World powers, neighbours must step up to stop Rohingya ‘genocide’, says Sultan Nazrin


Perak Sultan Nazrin Muizzuddin Shah urges leaders not to allow fears of upsetting the neighbours or of affecting regional trade and commerce to prevent them from voicing out their alarm at what is happening in Rakhine state. – The Malaysian Insight file pic, October 3, 2017.

PERAK Sultan Nazrin Muizzuddin Shah today urged world powers and Myanmar’s Southeast Asian neighbours to have “courage” in putting an end to the Rohingya crisis that has displaced half a million refugees.

In his speech at a fundraiser in Kuala Lumpur tonight, Sultan Nazrin said while the world would never learn from past atrocities against humanity, world leaders had a responsibility to stop acts of violence.

“We cannot allow fears of upsetting our neighbours; or fear of being accused of interference; or fears of affecting our regional trade and commerce, to prevent us from voicing out our anxieties and alarm at what is happening in Rakhine state,” he said.

Myanmar is a member of the 10-member Association of Southeast Asian nations, a regional grouping known for its non-interference policy, which has come under criticism lately for its inaction over the crisis.

Last week, Foreign Minister Anifah Aman criticised Asean chairman Alan Peter Cayetano from the Philippines for failing to condemn the Myanmar government over the crisis, and for a “misrepresentation of the reality of the situation”.

Buddhist-majority Myanmar has responded by accusing Malaysia of violating the Asean charter of non-interference and exploiting the crisis “to promote a certain political agenda.” 

The United Nations Secretary-General António Guterres has called for “swift action” to prevent further instability and find a durable solution.

“The situation has spiralled into the world’s fastest developing refugee emergency and a humanitarian and human rights nightmare,” Guterres said last Thursday at a Security Council meeting.

Following the deaths of a dozen Myanmar security personnel in the hands of the militant group Arakan Rohingya Salvation Army on August 25, government military retaliation has led to thousands of civilian deaths and the exodus of about 500,000 Rohingya to neighbouring Bangladesh. 

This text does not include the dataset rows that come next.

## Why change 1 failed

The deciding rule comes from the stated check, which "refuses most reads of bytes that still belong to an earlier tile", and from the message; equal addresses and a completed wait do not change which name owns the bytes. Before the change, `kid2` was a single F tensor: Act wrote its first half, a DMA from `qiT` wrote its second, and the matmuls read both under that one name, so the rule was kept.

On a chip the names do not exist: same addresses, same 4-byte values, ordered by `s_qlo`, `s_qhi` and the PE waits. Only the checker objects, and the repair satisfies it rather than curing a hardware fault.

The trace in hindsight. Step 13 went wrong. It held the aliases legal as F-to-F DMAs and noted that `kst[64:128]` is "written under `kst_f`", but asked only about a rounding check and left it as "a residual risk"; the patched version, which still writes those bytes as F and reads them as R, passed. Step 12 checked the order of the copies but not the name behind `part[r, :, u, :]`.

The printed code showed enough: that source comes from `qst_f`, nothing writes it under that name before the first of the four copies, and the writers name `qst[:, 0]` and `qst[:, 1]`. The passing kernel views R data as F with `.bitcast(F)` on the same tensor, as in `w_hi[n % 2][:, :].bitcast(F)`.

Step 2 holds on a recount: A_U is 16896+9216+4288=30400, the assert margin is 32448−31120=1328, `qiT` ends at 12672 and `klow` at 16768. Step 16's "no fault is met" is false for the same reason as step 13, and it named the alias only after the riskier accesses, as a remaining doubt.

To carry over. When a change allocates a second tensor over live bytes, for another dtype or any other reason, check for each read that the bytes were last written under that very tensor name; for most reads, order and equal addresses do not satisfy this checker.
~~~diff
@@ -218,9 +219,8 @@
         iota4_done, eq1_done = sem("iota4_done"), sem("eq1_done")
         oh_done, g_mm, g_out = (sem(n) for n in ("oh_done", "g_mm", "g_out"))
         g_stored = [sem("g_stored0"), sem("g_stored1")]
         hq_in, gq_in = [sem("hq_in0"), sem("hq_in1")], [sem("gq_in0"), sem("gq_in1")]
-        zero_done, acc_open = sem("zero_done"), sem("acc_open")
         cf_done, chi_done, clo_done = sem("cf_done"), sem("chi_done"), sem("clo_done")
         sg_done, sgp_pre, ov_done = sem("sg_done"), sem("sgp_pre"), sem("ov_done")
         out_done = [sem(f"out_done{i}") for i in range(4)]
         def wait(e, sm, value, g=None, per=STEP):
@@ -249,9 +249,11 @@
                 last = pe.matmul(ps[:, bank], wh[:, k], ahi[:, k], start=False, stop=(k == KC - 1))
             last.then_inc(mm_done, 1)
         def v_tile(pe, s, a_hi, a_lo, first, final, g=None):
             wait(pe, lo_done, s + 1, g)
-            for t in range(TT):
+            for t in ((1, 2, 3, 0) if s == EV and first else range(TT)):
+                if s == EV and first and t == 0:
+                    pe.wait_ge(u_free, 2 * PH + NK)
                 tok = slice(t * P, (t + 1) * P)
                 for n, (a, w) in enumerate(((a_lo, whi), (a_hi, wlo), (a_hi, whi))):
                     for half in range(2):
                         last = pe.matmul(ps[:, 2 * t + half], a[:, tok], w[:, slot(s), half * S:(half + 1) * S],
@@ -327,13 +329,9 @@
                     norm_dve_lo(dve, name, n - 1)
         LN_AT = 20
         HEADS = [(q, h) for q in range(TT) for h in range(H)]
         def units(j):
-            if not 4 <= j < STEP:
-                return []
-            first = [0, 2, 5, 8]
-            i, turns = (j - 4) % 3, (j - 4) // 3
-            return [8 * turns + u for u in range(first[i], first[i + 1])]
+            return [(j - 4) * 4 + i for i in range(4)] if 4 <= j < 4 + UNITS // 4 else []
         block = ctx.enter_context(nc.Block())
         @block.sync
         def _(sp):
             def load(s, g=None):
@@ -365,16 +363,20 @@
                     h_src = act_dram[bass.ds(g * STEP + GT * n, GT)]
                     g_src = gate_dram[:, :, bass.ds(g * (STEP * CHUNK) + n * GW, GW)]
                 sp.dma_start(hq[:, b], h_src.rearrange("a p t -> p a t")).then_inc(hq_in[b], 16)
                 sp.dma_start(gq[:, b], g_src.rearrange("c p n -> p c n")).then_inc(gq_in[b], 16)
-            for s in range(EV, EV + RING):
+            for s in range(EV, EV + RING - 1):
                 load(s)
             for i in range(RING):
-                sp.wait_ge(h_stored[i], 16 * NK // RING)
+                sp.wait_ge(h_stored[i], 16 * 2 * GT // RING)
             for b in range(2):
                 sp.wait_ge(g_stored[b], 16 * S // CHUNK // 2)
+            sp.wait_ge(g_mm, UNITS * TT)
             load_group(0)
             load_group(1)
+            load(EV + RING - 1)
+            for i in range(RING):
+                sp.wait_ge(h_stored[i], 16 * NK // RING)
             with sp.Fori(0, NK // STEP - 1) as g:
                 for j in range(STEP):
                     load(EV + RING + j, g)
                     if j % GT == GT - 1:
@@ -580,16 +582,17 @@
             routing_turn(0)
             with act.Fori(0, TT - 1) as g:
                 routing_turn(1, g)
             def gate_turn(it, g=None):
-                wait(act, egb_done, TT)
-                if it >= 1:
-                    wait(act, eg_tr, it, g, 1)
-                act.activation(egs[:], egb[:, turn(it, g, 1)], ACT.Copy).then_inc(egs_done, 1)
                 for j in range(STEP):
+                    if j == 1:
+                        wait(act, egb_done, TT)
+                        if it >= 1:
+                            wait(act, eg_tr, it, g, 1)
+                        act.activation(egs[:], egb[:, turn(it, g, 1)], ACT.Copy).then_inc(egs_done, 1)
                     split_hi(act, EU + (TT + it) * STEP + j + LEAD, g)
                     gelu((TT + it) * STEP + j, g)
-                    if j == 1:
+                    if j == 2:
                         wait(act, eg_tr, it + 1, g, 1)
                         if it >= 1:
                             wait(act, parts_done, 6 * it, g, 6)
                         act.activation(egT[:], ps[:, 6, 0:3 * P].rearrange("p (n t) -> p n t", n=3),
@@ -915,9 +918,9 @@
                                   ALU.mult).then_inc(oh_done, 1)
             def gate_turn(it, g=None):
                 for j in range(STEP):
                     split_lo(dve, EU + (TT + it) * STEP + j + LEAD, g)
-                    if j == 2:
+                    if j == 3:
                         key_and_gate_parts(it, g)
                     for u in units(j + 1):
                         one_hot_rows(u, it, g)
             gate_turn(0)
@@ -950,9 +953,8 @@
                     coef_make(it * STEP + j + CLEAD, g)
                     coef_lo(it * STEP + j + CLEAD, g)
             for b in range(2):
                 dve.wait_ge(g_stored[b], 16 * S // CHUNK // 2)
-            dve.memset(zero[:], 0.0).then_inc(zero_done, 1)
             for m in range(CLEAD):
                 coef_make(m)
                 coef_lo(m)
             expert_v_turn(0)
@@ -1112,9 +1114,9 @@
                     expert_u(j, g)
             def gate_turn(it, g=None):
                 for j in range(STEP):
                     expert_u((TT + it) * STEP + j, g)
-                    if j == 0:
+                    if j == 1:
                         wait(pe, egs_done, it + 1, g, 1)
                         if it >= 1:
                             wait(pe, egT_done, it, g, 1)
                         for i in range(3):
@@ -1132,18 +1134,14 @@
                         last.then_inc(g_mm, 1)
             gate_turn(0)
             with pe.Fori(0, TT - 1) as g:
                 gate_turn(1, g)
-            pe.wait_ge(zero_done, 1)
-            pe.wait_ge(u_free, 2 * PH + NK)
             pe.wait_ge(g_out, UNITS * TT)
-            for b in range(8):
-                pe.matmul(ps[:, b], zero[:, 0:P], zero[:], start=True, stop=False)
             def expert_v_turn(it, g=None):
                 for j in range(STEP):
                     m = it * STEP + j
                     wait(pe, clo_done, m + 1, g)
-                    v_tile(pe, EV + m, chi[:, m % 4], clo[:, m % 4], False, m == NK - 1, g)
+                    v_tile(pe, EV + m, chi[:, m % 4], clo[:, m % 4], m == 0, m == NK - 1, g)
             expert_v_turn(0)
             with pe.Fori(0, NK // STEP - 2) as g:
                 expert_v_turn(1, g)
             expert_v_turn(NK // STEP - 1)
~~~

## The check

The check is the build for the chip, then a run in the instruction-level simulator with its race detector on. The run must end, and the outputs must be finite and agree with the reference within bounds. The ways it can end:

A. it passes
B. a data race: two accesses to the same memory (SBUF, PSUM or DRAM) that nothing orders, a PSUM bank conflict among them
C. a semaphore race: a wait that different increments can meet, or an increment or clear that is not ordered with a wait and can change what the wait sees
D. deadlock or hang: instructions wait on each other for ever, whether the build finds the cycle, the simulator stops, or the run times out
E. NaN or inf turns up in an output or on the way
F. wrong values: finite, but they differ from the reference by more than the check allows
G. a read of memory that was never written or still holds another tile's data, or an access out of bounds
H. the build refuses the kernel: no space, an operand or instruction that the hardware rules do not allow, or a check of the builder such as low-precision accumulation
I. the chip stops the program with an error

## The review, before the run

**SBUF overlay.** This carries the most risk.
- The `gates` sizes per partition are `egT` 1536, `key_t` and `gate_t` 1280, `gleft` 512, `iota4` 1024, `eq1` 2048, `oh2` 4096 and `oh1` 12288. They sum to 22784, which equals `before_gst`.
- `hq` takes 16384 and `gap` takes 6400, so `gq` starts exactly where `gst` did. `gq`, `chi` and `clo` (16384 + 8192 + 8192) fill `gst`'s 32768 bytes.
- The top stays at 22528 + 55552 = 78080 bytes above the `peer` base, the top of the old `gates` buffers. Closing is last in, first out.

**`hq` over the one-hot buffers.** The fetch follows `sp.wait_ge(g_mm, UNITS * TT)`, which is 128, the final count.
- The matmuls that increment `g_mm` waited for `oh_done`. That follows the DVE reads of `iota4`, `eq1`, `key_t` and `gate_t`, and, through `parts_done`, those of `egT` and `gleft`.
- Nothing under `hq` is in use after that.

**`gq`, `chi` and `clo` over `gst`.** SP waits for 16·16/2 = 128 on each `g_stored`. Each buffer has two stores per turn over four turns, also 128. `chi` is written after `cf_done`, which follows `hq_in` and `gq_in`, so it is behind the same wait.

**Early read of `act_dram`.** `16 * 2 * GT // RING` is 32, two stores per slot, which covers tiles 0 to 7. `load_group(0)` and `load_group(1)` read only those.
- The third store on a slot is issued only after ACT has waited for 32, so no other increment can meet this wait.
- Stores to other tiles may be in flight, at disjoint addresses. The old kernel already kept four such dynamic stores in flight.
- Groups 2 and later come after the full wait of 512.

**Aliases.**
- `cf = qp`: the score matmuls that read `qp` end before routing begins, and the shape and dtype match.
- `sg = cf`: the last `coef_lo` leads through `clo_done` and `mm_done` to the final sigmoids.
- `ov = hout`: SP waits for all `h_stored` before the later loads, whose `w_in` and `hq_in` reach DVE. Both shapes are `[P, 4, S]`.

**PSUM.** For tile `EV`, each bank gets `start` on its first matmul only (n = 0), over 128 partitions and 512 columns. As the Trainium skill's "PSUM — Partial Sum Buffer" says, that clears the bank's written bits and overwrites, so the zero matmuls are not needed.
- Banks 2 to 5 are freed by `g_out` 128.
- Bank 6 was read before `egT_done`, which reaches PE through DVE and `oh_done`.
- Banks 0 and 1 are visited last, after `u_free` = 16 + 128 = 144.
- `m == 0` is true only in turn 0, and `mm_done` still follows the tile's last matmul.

Sultan Nazrin cited other “crimes against humanity” in the past, such as the killing of millions by the Khmer Rouge regime in Cambodia, as examples of how important it was for the world community to have courage in responding to acts of atrocities.

“Do we not all sometimes wonder whether we could have done anything to prevent that genocide, or whether we did anything to ease the sufferings of the hundreds of thousands of Cambodians or Vietnamese boat people who fled their countries and lived in over-crowded refugee camps in countries across the region, including in Sungai Besi and Pulau Bedong in our own country?

“Today, another humanitarian crisis has flared up, again, barely two hours by flight from where we sit. More than 400,000 Rohingya, or almost a third of their total population of 1.5 million in Rakhine State in Myanmar, have been displaced and live in squalor in makeshift refugee camps.

“Thousands more have been murdered and dumped in rivers and shallow mass graves. Every day, dozens, if not hundreds of them die due to lack of food and medical supplies or drown when their boats sink.

“Hundreds of thousands more are stateless, living in fear, without much hope for a future, in camps in our own country, in Thailand, in Bangladesh, in Nepal and in India. A large number of them fall prey to evil human traffickers who sell them as slave labour, like commodities in the marketplace.”

Tonight’s fundraiser, held at the St. Regis Hotel was organised by the Edge Media Group,led by its publisher Ho Kay Tat and co-promoted by ECM Libra Financial Group Bhd non-executive chairman Kalimullah Hassan and UPP Holdings Ltd executive chairman and CEO Tong Kooi Ong. 

More than RM1.2 million was raised through the sale of 15 paintings. The largest contributor was Sultan Nazrin who bought Latif Mohideen’s “Exodus”, painted especially for the fundraiser. – October 3, 2017.